Collected data entries
*** Begin section ***
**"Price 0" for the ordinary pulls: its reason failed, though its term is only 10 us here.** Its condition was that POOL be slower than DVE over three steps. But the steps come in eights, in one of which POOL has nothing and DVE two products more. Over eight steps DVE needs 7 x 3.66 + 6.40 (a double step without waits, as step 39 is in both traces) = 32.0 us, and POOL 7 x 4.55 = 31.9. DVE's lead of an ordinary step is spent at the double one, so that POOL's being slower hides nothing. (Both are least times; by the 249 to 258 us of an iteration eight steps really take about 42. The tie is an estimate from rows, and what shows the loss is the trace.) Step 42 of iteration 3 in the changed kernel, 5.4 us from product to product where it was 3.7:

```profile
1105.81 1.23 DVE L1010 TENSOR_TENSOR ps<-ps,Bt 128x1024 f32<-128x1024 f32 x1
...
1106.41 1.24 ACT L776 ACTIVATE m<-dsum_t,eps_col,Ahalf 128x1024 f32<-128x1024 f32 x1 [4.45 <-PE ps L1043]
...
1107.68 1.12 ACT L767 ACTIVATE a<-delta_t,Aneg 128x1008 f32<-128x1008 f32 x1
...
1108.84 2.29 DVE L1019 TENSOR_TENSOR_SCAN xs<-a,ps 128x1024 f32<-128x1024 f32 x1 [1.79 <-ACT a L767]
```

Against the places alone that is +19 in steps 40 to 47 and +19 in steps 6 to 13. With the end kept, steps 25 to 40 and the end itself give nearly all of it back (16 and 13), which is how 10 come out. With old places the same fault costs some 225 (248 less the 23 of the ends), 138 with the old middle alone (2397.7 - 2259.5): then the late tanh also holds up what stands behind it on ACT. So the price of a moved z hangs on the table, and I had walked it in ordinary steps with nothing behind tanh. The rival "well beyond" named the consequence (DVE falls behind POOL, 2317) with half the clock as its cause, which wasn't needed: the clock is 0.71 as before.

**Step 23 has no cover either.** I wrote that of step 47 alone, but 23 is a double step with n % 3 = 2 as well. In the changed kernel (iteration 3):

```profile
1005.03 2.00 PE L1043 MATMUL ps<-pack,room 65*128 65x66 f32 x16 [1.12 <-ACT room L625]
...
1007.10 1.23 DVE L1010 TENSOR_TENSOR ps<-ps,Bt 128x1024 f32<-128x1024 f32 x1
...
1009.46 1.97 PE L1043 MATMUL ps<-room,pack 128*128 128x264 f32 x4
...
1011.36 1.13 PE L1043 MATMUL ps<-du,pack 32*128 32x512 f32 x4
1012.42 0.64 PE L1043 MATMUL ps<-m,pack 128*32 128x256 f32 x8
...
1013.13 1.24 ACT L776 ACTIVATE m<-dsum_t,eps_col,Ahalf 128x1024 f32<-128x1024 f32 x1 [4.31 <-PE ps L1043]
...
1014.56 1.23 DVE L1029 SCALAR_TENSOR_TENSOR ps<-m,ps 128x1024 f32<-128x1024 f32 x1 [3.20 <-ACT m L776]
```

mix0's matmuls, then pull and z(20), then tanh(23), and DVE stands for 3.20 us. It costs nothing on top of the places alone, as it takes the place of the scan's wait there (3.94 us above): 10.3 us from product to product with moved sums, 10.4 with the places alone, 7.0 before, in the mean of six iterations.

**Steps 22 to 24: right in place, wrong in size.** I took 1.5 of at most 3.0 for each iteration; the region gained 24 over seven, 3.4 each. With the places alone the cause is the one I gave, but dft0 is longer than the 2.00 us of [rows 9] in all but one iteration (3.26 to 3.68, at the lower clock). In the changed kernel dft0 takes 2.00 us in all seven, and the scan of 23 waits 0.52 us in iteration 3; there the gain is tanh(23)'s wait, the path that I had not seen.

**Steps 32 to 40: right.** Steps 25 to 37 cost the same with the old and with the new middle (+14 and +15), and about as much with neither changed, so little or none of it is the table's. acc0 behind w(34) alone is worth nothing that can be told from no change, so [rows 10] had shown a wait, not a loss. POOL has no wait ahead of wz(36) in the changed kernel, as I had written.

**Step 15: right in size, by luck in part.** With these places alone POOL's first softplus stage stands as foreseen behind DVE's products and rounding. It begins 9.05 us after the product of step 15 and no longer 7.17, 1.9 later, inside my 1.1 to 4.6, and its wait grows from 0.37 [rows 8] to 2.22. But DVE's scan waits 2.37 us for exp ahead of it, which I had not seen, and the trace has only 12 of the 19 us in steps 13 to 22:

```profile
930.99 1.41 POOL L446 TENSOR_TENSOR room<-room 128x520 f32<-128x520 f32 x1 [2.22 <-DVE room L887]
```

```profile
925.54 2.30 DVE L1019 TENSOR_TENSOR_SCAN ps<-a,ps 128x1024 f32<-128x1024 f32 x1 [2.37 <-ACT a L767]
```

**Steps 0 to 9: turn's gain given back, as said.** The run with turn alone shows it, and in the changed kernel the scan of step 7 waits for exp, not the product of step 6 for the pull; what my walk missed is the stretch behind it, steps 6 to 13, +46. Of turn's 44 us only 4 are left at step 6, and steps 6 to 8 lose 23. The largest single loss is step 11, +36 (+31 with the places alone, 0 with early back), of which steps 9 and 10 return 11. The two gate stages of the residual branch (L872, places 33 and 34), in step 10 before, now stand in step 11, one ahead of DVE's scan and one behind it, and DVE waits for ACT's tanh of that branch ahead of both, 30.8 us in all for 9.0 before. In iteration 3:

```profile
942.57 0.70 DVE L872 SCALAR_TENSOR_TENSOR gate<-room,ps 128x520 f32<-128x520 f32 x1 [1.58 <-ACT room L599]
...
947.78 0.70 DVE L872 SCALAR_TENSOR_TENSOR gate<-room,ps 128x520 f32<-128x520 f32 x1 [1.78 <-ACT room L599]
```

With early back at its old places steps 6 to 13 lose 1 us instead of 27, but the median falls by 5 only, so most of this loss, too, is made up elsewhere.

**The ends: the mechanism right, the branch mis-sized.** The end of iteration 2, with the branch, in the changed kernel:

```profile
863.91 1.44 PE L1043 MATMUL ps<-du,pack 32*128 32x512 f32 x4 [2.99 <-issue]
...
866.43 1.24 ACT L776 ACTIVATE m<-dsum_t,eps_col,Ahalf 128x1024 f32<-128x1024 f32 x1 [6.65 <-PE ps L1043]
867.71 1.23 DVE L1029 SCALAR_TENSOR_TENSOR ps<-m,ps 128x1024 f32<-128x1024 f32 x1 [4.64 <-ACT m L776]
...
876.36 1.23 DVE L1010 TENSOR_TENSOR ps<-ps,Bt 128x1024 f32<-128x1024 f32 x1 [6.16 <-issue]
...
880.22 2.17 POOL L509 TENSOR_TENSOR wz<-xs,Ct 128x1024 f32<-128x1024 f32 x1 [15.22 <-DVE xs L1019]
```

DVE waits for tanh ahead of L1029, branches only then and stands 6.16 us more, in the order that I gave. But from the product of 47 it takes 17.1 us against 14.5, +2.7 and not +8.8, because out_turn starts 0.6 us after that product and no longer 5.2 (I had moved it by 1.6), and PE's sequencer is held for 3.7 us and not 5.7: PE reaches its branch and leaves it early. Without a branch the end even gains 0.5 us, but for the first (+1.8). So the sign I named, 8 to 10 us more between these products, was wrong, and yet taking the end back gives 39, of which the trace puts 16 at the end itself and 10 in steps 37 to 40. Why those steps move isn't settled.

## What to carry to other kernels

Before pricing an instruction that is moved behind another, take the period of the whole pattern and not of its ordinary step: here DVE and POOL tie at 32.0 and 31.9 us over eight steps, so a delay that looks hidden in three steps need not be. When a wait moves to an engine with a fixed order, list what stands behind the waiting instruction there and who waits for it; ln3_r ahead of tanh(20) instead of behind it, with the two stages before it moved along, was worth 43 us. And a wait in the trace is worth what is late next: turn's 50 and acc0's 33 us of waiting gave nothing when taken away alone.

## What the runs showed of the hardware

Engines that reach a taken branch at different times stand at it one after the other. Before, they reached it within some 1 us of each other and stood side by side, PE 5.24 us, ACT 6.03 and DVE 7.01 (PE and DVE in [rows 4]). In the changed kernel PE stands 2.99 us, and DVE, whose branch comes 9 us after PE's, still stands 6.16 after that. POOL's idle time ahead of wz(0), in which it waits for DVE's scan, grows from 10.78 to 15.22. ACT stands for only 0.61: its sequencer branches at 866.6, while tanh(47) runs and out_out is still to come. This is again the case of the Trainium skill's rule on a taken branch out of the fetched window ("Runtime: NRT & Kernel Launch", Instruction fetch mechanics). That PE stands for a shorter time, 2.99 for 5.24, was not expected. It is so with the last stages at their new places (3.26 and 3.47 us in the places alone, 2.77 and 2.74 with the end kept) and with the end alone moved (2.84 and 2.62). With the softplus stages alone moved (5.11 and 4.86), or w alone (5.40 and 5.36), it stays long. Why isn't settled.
*** End section ***
• [Goal of the exercise] Look through the entries above for the word "pack". Copy every line where it shows up.

• [Your solution]
1005.03 2.00 PE L1043 MATMUL ps<-pack,room 65*128 65x66 f32 x16 [1.12 <-ACT room L625]
1009.46 1.97 PE L1043 MATMUL ps<-room,pack 128*128 128x264 f32 x4
1011.36 1.13 PE L1043 MATMUL ps<-du,pack 32*128 32x512 f32 x4
1012.42 0.64 PE L1043 MATMUL ps<-m,pack 128*32 128x256 f32 x8
863.91 1.44 PE L1043 MATMUL ps<-du,pack 32*128 32x512 f32 x4 [2.99 <-issue]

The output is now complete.